**WHAT THE TASK REQUIRES**
Look through the data below and extract, unchanged, the lines from the one that contains "-757,6 +757,7 @@" to the one that contains "s in range(PROB_BUFFERS)]", both included.

[Records from a data source]
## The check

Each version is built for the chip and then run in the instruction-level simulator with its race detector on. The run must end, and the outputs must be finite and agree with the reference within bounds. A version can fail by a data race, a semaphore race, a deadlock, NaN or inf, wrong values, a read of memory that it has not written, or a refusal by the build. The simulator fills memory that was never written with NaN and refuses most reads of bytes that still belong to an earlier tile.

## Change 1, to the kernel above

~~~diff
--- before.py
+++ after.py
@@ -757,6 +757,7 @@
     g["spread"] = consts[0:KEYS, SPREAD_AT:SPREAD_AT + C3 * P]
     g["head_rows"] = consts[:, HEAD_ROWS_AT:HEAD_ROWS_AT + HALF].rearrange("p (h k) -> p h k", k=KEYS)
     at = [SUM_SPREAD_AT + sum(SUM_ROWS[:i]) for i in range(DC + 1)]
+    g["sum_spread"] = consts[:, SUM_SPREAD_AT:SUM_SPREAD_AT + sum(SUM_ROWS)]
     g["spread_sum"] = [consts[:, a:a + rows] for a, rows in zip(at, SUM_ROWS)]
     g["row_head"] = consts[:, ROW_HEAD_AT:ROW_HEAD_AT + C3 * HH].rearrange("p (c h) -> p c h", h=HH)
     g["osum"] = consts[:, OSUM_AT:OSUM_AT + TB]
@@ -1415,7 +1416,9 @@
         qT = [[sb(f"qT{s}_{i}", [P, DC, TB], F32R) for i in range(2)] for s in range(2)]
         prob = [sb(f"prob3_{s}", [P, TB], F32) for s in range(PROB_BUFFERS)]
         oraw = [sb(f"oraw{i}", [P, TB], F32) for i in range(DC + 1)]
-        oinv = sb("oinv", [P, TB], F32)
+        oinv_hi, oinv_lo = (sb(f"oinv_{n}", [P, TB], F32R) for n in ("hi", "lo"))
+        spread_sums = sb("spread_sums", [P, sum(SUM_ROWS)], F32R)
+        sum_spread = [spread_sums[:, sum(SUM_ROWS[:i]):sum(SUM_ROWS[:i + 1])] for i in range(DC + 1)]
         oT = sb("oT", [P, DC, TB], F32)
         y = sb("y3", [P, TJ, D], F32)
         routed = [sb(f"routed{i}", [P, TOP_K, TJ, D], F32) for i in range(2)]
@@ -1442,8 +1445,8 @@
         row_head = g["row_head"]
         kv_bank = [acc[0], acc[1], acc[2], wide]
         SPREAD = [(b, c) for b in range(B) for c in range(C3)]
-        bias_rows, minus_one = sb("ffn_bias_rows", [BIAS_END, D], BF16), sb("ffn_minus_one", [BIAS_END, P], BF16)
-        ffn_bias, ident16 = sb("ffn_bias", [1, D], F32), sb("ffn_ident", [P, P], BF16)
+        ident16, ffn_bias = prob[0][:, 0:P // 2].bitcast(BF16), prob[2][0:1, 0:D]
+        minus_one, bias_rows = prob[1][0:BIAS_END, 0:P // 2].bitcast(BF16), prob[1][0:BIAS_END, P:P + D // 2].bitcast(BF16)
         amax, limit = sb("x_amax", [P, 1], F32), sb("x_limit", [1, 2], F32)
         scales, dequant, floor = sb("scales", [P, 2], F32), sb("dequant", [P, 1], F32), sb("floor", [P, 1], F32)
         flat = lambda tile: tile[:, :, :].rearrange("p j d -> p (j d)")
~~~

---

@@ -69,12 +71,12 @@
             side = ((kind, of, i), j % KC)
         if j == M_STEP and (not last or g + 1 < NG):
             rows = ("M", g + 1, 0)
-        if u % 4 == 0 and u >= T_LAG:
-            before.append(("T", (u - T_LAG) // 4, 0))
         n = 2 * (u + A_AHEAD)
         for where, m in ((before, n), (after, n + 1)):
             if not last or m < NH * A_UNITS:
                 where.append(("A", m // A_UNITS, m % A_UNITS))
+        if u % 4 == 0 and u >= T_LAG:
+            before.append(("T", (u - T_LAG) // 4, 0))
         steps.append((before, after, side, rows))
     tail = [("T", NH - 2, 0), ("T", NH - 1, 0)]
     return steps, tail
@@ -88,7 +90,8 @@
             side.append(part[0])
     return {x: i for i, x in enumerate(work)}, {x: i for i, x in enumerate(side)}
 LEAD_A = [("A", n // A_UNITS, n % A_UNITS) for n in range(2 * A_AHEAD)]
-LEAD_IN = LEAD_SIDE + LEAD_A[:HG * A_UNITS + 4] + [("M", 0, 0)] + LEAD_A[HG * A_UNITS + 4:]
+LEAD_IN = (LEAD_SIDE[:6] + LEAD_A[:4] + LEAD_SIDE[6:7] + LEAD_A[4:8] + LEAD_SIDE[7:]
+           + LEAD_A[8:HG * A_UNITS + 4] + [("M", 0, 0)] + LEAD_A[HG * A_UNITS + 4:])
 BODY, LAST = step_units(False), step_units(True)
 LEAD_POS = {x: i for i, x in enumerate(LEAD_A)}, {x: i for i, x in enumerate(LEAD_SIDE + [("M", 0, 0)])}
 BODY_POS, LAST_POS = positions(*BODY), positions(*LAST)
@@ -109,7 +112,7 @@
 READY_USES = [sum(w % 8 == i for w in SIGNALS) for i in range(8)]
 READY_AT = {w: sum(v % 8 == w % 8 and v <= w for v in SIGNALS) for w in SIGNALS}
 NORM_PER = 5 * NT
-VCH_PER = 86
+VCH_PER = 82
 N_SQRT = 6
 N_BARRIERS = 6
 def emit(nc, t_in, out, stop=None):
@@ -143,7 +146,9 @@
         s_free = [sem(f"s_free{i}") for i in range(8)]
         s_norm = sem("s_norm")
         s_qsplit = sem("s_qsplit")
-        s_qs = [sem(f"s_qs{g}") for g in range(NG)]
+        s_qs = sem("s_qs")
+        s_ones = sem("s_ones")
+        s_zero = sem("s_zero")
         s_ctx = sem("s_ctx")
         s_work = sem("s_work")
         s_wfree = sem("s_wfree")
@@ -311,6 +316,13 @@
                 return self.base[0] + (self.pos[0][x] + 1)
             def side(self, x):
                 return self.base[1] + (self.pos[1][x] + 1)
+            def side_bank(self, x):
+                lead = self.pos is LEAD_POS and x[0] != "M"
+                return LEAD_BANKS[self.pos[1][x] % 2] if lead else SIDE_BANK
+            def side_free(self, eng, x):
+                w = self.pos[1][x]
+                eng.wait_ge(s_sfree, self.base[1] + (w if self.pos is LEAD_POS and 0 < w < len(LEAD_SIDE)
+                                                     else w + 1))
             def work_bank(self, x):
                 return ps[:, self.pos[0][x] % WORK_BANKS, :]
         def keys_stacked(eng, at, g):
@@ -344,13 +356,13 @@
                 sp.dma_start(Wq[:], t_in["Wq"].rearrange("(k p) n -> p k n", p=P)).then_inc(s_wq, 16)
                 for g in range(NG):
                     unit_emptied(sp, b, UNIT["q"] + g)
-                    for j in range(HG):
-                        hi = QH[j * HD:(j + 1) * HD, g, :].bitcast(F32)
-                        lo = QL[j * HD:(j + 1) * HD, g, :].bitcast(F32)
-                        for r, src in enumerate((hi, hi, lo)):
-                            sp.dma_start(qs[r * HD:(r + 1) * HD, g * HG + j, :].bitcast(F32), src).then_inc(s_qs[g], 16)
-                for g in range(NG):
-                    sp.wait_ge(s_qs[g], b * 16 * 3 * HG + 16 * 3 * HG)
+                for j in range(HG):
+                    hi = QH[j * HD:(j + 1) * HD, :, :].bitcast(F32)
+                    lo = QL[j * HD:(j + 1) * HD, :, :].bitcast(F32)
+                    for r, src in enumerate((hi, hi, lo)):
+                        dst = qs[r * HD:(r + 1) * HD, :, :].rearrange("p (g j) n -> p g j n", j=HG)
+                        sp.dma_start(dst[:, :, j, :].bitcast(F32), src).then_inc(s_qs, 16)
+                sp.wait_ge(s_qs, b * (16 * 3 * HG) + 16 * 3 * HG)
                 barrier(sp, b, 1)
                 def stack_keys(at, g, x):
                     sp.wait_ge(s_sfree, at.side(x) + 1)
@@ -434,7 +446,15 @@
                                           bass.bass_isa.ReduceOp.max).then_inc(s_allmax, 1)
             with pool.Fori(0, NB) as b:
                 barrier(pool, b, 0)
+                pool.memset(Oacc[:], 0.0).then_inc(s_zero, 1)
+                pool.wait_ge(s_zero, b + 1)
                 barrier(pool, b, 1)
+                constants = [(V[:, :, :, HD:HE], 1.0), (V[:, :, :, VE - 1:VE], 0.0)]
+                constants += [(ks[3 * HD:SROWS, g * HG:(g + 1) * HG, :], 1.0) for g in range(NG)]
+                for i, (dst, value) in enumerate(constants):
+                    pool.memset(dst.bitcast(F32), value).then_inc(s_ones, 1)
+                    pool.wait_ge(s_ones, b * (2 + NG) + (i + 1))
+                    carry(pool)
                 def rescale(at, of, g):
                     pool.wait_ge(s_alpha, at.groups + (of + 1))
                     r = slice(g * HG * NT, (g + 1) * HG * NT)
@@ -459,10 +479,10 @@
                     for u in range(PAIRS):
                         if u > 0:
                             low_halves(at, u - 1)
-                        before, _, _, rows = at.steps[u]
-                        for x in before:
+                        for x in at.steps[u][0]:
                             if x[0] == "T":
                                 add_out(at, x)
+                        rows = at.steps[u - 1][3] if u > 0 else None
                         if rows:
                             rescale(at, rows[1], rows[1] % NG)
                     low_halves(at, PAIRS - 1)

**EXERCISE RESULT**
@@ -757,6 +757,7 @@
     g["spread"] = consts[0:KEYS, SPREAD_AT:SPREAD_AT + C3 * P]
     g["head_rows"] = consts[:, HEAD_ROWS_AT:HEAD_ROWS_AT + HALF].rearrange("p (h k) -> p h k", k=KEYS)
     at = [SUM_SPREAD_AT + sum(SUM_ROWS[:i]) for i in range(DC + 1)]
+    g["sum_spread"] = consts[:, SUM_SPREAD_AT:SUM_SPREAD_AT + sum(SUM_ROWS)]
     g["spread_sum"] = [consts[:, a:a + rows] for a, rows in zip(at, SUM_ROWS)]
     g["row_head"] = consts[:, ROW_HEAD_AT:ROW_HEAD_AT + C3 * HH].rearrange("p (c h) -> p c h", h=HH)
     g["osum"] = consts[:, OSUM_AT:OSUM_AT + TB]
@@ -1415,7 +1416,9 @@
         qT = [[sb(f"qT{s}_{i}", [P, DC, TB], F32R) for i in range(2)] for s in range(2)]
         prob = [sb(f"prob3_{s}", [P, TB], F32) for s in range(PROB_BUFFERS)]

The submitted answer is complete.